US jets hit Taliban on two main fronts
US jets have blasted Taliban strongholds on Afghanistan's two main battle fronts.
Meanwhile the opposition Northern Alliance has chosen its representatives for negotiations to create a broad-based government to replace the Taliban.
The Pentagon has confirmed it lost an unmanned Predator spy plane over Afghanistan, but insisted it was due to bad weather.
It denies Taliban claims to have shot down two US aircraft.
Opposition forces say the Americans struck Taliban tanks and a Taliban hilltop headquarters overlooking the Shomali plain about 30 miles north of Kabul.
Along Afghanistan's other main front - Mazar-e-Sharif - opposition spokesman Ashraf Nadeem says US jets staged "continuous bombing" attacks against Taliban positions in Samangan province.
Opposition forces claim to have seized an outlying district along the Mazar-e-Sharif front in heavy fighting as they pressed toward the city itself. The claim could not be independently verified.

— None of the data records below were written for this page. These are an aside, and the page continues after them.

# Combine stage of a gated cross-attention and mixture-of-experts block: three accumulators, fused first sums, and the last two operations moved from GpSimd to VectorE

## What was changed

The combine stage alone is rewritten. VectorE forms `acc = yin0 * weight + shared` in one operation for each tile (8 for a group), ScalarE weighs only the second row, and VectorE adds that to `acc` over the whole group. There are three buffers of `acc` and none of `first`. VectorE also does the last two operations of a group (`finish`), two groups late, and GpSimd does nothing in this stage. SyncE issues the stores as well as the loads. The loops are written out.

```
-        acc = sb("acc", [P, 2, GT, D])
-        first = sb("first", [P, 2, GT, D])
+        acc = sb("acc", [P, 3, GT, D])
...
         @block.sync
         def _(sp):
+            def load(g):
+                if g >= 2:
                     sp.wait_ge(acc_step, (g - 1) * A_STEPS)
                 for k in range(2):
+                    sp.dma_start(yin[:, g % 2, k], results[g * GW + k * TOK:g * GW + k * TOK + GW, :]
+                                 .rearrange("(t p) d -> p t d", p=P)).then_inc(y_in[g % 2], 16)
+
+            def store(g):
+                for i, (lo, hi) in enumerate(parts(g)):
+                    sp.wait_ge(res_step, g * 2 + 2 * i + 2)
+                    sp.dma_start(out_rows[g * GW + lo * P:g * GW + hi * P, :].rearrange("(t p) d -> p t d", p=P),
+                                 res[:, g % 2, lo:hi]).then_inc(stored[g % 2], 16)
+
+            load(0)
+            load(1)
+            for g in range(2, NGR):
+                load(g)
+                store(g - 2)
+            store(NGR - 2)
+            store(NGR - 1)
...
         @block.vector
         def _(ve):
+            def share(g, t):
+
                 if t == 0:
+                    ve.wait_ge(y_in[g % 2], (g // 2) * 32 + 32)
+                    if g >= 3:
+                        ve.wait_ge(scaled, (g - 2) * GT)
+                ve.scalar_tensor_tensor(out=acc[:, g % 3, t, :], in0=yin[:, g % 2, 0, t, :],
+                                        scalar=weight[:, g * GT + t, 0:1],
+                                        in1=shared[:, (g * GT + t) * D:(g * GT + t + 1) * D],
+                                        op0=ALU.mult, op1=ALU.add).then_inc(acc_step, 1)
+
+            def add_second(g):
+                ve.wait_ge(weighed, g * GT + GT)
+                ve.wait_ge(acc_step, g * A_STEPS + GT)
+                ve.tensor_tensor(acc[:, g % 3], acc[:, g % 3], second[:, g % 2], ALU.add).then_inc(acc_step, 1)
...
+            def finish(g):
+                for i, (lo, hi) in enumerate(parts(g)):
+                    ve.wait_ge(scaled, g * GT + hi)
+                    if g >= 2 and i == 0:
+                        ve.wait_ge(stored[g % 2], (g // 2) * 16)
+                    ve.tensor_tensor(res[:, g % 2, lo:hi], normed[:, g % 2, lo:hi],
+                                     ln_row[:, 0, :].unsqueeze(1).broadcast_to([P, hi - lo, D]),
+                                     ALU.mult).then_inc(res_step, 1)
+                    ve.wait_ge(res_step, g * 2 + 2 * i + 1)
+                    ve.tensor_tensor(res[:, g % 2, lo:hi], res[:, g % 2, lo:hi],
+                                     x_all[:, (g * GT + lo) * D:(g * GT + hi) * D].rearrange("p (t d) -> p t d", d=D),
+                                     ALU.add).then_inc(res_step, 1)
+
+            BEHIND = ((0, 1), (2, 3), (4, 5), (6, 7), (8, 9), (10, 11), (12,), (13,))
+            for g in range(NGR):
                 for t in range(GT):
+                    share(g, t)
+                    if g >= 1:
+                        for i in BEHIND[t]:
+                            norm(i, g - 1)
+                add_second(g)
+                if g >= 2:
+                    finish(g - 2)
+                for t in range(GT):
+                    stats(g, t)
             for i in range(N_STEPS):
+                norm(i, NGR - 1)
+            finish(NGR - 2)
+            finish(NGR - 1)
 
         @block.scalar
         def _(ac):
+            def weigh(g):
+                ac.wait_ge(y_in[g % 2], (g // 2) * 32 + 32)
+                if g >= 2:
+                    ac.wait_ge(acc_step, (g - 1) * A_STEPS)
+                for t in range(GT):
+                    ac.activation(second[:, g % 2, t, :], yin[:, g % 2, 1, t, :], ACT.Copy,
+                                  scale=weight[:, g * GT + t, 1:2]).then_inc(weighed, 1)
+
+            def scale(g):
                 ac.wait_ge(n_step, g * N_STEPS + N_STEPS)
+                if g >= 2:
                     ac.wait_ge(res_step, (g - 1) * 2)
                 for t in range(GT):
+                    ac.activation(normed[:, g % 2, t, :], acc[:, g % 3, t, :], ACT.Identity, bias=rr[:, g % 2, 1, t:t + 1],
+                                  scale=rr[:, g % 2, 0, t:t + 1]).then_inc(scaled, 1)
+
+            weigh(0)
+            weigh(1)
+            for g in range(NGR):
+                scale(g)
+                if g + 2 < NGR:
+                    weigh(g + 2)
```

Capturing Mazar-e-Sharif will cut Taliban supply lines to the west and enable the opposition to bring in weapons and equipment from Tajikistan and Uzbekistan.
At both fronts, opposition force leaders praised the US air strikes - after days of complaining that the attacks were too weak to dislodge the Islamic militia.
"We are happy. It is very effective," said Bismillah Khan, an opposition commander coordinating anti-Taliban forces at two provinces near the Kabul front.